Andy Briggs, aged 19, is a claims handler with a financial services apprenticeship based at RSA’s office in Halifax, West Yorkshire, England. He secured his apprenticeship after starting at university and realizing that a degree course was not for him. “The apprenticeship has enabled me to earn while I learn and that is very appealing,” he commented. “Not only am I getting paid to develop myself, but also I am building my skill base for the future – skills that I can use in other roles.”
Jessica Feldman, aged 18, is also a claims handler. The apprenticeship route appealed to her as it enabled her to become more independent. She acknowledges the discipline needed to work and to study ensuring a good balance of her time for both.
“I would advise anyone who wasn’t 100 percent sure about going to university to consider an apprenticeship, as you are building a strong foundation of qualifications and experience – both at the same time,” she explained. “Do not go to university just because your parents want you to. I have been amazed at the support you get in the workplace where everyone wants you to succeed.”
Ian Currie, UK Motor and Injury Claims Director at RSA, said: “All our apprentices are progressing well. They have started to build up the technical knowledge and operational skills aimed at enabling them to support our customers directly. It is great to hear that the apprentices are enjoying their experience and we have received good feedback on their performance and progression from line managers and mentors. We expect them to take up various operational roles across our claims function and will work with them over the course of the program to identify the best opportunities. We see the apprentices as key to our talent strategy and expect them to contribute to the success of RSA through continuing with their professional development with us.”

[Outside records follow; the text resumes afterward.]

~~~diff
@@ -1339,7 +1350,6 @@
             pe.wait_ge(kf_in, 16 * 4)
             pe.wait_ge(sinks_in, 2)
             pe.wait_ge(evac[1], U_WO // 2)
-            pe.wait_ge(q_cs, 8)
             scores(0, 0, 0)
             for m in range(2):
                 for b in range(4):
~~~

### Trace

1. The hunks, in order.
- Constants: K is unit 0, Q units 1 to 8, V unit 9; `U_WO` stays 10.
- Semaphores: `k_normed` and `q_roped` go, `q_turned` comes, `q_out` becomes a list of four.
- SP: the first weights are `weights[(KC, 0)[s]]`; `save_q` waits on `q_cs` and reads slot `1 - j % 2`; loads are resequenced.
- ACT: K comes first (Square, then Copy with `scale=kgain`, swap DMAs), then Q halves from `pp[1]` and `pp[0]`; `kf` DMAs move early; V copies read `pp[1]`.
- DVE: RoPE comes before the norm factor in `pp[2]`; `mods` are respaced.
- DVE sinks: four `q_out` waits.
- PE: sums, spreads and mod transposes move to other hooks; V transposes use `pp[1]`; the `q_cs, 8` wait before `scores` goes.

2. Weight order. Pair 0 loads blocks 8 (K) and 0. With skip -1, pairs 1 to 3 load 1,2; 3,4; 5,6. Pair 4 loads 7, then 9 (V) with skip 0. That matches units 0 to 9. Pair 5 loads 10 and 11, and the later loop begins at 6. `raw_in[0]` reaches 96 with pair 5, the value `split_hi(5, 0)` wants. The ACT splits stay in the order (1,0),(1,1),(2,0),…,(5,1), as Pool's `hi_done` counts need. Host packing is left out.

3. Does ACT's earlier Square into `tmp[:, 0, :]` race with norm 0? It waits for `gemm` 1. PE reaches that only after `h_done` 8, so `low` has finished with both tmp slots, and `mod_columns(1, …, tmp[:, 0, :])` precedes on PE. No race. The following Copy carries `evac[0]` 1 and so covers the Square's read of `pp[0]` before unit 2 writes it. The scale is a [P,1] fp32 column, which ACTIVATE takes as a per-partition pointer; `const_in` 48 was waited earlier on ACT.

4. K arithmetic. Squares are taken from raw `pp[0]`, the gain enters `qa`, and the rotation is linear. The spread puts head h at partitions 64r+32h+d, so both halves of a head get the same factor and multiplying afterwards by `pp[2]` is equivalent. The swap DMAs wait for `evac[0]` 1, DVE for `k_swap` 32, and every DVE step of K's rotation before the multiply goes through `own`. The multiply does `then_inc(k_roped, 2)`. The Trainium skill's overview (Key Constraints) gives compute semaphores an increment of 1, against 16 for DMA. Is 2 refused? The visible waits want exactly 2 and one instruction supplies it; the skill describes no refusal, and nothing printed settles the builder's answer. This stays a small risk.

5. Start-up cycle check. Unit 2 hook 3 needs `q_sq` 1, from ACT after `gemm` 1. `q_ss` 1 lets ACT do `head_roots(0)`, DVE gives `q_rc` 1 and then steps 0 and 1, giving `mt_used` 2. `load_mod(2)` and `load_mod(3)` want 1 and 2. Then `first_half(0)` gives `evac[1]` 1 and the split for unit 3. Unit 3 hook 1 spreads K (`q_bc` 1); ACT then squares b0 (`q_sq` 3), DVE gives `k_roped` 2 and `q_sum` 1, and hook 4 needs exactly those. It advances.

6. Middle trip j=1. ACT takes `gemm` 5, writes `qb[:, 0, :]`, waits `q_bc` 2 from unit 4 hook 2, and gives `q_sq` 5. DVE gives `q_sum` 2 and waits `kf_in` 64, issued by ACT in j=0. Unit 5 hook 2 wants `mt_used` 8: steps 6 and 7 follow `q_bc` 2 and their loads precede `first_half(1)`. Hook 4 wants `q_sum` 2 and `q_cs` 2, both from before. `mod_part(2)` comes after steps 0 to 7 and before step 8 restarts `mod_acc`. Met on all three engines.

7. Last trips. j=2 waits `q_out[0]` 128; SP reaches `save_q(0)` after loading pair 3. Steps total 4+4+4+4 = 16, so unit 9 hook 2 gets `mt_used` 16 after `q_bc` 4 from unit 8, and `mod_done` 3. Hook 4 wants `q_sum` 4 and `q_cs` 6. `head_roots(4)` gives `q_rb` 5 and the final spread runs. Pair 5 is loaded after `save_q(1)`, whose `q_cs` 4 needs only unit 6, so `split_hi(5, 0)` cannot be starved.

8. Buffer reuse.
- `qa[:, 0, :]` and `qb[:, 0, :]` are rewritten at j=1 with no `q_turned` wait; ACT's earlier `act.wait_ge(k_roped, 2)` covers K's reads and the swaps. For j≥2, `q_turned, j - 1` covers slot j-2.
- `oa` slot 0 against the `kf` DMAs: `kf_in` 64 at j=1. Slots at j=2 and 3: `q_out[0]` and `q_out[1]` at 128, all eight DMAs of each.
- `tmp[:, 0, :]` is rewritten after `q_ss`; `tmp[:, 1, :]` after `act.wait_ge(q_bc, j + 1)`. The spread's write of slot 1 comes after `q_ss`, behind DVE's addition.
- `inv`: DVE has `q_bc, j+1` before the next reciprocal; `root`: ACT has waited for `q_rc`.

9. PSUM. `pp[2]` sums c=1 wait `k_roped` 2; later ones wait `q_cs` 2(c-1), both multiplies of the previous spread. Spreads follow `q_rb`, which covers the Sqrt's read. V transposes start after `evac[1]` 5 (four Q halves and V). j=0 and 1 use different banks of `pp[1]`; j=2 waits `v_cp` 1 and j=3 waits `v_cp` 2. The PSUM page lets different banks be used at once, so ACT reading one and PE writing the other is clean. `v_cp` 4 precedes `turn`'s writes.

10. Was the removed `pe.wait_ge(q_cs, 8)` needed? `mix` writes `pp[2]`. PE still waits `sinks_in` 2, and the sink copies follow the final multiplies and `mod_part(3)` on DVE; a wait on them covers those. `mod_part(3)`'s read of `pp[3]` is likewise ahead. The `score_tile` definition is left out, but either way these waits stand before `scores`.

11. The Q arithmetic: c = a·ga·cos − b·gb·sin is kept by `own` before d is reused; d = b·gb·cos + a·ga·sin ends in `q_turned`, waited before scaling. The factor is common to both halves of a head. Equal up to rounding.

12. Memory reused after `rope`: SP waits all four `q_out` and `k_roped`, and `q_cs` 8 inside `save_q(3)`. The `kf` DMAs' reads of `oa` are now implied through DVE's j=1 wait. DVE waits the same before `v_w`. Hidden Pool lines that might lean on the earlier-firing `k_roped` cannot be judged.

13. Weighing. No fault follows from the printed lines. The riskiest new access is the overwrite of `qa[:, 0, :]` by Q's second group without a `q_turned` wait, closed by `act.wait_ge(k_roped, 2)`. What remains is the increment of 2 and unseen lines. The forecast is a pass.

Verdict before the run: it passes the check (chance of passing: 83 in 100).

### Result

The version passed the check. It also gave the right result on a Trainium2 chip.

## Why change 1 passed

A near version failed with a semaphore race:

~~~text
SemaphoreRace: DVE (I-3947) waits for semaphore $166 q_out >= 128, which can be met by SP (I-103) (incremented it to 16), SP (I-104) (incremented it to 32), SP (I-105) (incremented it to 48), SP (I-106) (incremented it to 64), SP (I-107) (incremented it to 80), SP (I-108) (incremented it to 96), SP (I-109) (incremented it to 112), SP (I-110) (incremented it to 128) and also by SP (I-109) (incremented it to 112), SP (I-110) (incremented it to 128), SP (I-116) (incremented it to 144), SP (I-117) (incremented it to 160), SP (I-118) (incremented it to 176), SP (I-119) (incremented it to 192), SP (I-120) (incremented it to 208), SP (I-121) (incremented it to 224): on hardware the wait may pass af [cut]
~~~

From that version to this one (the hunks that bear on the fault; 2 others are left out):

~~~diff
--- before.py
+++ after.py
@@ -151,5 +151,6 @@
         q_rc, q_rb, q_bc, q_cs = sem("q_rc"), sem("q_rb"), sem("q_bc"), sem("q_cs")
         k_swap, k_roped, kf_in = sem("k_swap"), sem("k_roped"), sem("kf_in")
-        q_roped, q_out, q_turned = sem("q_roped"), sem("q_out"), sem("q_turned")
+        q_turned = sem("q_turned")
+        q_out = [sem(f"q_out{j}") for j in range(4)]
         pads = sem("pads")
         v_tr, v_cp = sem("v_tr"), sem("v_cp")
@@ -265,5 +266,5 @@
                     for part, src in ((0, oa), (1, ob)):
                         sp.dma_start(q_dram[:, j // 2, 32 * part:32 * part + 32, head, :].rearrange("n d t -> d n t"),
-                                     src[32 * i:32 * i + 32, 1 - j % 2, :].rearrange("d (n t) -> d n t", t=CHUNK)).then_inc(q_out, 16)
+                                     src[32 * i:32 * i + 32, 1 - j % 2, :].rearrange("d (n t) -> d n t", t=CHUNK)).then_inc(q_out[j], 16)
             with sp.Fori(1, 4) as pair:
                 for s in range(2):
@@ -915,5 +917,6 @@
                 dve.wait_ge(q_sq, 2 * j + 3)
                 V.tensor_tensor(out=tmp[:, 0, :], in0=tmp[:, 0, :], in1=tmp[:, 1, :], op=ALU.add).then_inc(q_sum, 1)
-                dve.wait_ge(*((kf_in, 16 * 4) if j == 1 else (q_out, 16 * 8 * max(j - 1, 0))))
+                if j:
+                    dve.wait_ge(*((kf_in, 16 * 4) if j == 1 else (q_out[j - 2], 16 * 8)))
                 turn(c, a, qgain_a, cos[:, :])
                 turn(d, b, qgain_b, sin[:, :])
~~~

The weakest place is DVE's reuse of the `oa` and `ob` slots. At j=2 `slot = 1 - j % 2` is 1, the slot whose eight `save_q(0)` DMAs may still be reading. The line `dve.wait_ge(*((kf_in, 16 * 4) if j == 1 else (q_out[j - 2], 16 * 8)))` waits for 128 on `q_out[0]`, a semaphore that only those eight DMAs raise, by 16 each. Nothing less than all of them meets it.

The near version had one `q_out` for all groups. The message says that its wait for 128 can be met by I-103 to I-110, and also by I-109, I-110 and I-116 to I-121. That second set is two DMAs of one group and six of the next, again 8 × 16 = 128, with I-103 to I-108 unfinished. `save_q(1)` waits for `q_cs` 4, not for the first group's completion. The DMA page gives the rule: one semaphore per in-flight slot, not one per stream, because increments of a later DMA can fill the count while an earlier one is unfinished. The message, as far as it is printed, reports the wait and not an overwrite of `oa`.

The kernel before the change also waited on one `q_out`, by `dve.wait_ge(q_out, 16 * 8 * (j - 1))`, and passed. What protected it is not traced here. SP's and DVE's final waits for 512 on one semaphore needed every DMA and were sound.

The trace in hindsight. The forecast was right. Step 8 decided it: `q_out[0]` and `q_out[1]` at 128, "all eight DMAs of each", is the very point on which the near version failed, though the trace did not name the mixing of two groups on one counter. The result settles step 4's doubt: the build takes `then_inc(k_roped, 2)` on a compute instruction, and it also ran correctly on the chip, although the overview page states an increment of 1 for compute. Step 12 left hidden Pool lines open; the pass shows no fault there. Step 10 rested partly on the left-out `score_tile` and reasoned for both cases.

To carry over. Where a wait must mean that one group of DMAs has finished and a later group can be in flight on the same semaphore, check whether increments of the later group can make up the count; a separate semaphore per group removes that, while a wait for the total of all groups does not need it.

RSA has employed apprentices for more than four years throughout its UK offices and has won an industry award. In 2015, the company was shortlisted for Insurance Times apprenticeship scheme of the year. Beth McNeil won apprentice of the year.
Kaplan is a provider of financial apprenticeships in the UK and works with RSA to recruit and train apprentices.
Elizabeth Edwards, from Kaplan, said: “From the creation of its apprenticeship program, the whole team at RSA has fully embraced the idea of apprenticeships and has created a fantastic, valuable experience for apprentices.”
Survey highlights popularity of apprenticeships
Almost half of businesses say apprenticeships provide a good way to get people into their industry, while more than a quarter say apprentices are necessary to help their business to grow.
Of 2,200 jobseekers surveyed, 36 percent would consider an apprenticeship and 49 percent would consider a degree apprenticeship in next five years. Some 34 percent of jobseekers would choose an apprenticeship over going to university.
Almost a third of businesses say they plan to take on more apprentices than in previous years. Only 9 percent are taking on fewer.
John Salt, Director, totaljobs, which commissioned the research, said: “Apprenticeships have long been recognized as a key way to develop the skills needed by employers and the Government has stated its intention to have three million apprentices in the workplace by 2020.”
He continued: “We are seeing increasing evidence that employers are acutely concerned by widening skills gaps throughout their organizations and their wider industries. Growing talent among the next generation, and helping people to transition their skills into new careers through apprenticeships, is one way we can lay a strong foundation for ongoing jobs growth.”
Anouska Ramsay, Talent Director at Capgemini UK, a provider of consulting, technology and outsourcing services, commented: “As people today tend to have multiple careers, apprenticeships are no longer confined to school-leavers. The opportunity is now there for those at any stage in their career to realize their strengths and reskill in a new direction. This includes enabling those within our organization, those moving jobs and those re-entering the workforce, such as women returning from maternity leave wanting to pick up the digital skills that are increasingly in demand in today’s workplace.”